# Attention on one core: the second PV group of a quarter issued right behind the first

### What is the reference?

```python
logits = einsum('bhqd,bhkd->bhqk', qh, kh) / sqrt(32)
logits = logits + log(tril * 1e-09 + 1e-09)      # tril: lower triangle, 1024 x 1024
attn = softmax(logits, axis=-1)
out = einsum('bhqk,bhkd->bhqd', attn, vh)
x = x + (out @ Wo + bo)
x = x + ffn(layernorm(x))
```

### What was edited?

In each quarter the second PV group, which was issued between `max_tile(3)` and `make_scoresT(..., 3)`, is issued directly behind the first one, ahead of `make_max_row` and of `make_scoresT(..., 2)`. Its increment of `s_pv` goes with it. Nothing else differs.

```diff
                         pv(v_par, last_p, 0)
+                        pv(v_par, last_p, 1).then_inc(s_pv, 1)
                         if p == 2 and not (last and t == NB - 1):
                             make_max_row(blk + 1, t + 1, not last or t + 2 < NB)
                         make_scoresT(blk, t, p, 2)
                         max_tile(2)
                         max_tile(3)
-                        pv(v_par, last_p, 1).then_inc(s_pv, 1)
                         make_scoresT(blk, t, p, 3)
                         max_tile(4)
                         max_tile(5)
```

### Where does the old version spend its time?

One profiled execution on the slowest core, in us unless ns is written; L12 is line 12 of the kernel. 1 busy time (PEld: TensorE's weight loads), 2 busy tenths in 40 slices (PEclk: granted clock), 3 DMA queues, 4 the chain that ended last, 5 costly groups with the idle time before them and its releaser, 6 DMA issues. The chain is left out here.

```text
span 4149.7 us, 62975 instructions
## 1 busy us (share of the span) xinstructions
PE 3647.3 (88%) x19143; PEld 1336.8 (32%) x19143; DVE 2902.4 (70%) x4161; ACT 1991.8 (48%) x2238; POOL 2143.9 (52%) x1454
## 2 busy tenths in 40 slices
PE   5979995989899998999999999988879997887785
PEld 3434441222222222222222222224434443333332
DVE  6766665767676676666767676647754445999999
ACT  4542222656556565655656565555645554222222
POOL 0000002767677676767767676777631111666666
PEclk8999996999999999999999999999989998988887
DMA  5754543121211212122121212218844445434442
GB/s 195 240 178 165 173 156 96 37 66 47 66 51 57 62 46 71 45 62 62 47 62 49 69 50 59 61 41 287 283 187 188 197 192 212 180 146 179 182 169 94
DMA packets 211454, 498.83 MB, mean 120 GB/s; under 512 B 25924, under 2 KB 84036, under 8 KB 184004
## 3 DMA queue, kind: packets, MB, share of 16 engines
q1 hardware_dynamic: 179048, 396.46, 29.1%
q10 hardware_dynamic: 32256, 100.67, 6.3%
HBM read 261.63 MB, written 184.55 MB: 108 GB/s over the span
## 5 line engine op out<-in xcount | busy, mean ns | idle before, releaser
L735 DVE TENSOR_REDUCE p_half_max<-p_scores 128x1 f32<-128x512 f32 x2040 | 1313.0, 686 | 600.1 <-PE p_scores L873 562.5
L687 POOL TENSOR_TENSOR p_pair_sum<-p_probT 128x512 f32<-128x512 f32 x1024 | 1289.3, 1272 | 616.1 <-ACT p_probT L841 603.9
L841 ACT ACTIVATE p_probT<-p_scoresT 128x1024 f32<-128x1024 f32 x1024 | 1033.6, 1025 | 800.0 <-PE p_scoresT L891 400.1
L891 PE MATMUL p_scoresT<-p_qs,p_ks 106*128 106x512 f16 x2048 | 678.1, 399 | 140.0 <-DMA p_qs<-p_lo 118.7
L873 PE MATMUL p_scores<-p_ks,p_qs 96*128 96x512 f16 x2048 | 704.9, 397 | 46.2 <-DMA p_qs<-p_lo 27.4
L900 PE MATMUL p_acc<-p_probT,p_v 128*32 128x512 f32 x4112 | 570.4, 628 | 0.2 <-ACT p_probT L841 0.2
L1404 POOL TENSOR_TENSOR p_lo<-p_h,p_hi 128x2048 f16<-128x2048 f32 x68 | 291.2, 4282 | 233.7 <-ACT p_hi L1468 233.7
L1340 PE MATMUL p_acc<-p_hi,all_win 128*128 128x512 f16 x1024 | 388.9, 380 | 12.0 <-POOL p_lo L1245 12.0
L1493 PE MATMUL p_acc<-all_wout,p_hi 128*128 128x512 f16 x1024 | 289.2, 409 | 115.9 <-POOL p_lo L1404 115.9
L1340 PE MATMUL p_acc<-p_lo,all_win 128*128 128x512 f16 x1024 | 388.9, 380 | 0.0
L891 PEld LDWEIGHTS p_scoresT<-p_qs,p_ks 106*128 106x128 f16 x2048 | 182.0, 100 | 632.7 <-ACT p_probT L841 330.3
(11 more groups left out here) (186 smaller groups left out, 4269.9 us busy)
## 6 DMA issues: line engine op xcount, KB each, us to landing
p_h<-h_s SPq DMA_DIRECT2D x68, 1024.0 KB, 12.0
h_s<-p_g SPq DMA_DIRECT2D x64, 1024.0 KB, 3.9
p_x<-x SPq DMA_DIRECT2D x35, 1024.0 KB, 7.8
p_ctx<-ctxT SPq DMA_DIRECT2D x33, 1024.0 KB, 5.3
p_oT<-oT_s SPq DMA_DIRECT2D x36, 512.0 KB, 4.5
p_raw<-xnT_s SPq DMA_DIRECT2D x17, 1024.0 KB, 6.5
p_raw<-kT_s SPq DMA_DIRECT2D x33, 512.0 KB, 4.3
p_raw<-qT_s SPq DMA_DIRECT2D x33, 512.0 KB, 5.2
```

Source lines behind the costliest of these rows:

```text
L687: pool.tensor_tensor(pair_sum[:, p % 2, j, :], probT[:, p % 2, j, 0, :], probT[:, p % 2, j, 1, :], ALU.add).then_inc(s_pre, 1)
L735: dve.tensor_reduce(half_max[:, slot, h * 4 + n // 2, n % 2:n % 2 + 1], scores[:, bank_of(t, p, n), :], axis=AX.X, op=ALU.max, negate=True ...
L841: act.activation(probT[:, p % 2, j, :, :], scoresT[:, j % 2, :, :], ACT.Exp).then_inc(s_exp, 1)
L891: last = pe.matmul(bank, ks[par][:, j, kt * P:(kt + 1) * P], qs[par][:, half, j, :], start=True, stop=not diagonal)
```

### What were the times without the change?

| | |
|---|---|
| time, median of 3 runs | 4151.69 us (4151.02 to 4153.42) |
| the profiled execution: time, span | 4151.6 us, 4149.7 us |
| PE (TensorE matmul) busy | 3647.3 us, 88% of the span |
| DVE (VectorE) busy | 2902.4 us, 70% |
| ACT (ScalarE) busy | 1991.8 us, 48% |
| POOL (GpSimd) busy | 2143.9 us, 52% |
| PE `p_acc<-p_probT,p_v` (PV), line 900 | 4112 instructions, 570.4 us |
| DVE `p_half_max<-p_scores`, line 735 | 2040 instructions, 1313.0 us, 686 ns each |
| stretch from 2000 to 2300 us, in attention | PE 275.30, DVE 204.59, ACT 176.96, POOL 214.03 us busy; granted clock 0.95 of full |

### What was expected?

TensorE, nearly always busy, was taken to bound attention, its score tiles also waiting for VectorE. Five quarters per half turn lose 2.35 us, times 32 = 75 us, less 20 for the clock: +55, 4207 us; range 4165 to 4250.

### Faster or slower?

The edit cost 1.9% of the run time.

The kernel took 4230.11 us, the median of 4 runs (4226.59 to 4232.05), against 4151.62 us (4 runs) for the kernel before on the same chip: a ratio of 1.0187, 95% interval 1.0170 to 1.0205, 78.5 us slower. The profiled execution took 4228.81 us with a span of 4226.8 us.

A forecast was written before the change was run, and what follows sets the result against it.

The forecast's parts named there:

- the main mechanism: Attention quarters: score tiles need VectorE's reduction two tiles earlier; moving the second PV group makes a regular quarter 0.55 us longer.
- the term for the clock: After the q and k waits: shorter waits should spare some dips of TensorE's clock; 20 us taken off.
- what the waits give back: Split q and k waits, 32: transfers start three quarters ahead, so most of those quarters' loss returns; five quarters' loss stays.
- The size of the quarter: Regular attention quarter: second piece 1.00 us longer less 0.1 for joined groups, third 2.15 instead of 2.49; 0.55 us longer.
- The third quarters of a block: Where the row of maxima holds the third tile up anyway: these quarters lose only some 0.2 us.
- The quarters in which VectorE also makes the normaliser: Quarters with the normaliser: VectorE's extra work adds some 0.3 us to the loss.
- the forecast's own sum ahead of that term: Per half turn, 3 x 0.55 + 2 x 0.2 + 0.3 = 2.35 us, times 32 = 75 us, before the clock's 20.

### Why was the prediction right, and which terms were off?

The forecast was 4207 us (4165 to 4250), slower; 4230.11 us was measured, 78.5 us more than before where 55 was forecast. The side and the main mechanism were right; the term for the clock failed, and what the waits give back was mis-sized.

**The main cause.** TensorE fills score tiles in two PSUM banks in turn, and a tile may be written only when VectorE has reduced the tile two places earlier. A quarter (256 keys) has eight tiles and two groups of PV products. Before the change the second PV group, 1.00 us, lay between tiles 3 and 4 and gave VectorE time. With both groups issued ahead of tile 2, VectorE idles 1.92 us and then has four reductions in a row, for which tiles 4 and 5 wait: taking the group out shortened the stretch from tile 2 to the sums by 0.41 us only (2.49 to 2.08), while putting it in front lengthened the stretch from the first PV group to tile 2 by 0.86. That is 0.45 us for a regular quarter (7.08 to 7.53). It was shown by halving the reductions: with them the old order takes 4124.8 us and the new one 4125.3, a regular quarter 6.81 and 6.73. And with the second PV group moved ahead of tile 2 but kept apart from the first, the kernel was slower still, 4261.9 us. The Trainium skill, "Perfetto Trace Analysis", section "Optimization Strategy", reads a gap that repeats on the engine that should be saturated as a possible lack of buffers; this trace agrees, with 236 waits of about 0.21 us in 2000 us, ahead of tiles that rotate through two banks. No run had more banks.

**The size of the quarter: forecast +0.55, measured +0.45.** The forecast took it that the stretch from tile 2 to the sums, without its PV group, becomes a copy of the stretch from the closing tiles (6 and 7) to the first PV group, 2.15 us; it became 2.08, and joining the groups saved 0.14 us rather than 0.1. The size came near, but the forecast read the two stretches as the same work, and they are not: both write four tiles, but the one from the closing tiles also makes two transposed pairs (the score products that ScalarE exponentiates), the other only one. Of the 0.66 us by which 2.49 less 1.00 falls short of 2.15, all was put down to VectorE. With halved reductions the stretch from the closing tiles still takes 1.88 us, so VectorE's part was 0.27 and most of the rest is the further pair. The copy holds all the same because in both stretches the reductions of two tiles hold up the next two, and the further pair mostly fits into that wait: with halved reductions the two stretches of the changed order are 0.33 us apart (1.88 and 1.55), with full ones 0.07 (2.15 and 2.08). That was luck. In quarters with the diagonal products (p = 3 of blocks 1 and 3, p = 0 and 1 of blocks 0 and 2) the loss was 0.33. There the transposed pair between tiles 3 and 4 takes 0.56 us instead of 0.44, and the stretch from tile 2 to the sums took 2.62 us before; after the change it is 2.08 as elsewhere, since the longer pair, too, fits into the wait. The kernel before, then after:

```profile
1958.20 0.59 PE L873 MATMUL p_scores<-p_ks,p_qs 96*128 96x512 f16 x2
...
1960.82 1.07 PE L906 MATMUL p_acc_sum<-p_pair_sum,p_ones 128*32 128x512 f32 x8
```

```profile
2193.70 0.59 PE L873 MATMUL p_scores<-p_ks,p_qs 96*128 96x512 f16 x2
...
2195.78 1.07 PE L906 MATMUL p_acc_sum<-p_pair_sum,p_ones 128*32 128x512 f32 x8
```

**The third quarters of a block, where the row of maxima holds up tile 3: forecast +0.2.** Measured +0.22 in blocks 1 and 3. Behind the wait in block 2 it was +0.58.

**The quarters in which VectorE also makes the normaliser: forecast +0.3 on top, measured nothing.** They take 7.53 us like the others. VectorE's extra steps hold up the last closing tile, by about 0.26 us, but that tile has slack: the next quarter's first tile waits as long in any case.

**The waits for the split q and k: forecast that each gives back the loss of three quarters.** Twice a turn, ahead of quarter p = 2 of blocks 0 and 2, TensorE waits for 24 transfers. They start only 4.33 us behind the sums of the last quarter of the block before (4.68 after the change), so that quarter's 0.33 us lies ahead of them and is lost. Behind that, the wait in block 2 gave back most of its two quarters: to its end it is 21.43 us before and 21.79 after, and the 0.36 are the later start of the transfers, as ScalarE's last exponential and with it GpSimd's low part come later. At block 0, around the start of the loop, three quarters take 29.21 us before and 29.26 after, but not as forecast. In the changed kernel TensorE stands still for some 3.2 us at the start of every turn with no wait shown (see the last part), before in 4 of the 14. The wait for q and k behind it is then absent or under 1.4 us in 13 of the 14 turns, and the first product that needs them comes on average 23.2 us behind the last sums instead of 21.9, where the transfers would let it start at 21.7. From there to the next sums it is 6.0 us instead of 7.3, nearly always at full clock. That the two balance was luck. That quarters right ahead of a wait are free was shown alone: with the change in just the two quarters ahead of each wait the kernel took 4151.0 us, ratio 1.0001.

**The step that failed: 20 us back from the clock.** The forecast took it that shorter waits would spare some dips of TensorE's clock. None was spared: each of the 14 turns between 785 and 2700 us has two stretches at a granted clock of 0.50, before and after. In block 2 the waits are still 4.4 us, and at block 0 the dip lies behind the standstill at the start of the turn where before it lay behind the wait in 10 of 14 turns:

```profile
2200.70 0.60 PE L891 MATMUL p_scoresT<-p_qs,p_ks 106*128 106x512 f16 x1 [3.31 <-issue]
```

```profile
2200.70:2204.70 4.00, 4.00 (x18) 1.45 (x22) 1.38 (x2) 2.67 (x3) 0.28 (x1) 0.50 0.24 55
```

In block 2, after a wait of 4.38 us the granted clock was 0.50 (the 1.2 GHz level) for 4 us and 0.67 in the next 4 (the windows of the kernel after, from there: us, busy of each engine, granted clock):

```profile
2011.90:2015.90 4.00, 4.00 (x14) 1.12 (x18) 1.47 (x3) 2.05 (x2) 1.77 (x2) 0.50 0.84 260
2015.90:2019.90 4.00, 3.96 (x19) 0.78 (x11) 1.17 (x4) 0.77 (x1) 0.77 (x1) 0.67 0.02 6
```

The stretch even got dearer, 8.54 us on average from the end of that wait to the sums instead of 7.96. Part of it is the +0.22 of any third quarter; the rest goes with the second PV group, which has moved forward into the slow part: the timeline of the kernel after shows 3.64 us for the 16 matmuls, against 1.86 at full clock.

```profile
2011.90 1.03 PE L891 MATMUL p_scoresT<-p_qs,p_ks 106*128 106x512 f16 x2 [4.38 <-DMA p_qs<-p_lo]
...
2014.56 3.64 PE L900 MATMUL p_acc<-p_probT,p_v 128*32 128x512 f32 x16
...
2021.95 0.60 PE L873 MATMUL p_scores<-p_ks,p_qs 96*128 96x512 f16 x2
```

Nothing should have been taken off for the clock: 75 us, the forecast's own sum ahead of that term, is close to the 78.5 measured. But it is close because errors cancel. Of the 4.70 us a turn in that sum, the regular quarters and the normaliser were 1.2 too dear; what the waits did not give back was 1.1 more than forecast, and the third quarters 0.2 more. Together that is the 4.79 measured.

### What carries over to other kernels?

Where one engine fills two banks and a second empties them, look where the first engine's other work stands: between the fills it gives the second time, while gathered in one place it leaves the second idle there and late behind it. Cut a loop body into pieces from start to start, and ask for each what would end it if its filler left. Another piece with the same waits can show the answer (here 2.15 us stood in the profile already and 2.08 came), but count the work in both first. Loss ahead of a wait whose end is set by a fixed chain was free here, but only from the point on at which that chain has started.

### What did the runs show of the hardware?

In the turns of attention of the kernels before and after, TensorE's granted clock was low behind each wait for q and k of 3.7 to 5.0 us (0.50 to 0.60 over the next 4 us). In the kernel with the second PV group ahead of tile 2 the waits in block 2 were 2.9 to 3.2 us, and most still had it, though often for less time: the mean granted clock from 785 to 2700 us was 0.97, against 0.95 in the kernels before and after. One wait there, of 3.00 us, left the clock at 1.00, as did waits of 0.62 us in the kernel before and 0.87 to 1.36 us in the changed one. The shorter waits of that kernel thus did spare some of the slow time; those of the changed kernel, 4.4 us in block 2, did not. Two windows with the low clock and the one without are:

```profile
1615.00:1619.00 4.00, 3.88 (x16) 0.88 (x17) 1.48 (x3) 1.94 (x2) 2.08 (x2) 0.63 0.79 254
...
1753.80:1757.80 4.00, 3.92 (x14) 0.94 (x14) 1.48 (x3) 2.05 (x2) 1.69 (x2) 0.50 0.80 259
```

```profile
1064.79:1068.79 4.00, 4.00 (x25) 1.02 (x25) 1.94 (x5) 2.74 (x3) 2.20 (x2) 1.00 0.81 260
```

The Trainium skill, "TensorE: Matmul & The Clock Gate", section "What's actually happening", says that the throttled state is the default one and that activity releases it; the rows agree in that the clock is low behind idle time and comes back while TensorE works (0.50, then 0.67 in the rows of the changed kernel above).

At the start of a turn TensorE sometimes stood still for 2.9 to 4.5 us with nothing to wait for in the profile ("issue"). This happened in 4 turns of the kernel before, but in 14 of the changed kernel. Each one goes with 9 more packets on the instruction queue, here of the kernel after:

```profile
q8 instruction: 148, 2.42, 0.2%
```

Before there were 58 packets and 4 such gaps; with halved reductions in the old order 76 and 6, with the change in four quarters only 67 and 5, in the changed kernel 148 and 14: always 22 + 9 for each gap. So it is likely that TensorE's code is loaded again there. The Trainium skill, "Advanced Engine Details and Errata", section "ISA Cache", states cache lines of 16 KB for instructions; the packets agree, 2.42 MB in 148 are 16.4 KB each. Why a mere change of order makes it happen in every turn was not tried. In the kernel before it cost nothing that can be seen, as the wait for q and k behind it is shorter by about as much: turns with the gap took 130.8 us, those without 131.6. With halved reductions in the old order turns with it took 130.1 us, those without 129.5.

════════════════

WHAT YOU ARE ASKED TO DO ▸ Whenever a line in the entries holds the word "windows", copy that line.

FINAL ANSWER ▸
In block 2, after a wait of 4.38 us the granted clock was 0.50 (the 1.2 GHz level) for 4 us and 0.67 in the next 4 (the windows of the kernel after, from there: us, busy of each engine, granted clock):
In the turns of attention of the kernels before and after, TensorE's granted clock was low behind each wait for q and k of 3.7 to 5.0 us (0.50 to 0.60 over the next 4 us). In the kernel with the second PV group ahead of tile 2 the waits in block 2 were 2.9 to 3.2 us, and most still had it, though often for less time: the mean granted clock from 785 to 2700 us was 0.97, against 0.95 in the kernels before and after. One wait there, of 3.00 us, left the clock at 1.00, as did waits of 0.62 us in the kernel before and 0.87 to 1.36 us in the changed one. The shorter waits of that kernel thus did spare some of the slow time; those of the changed kernel, 4.4 us in block 2, did not. Two windows with the low clock and the one without are:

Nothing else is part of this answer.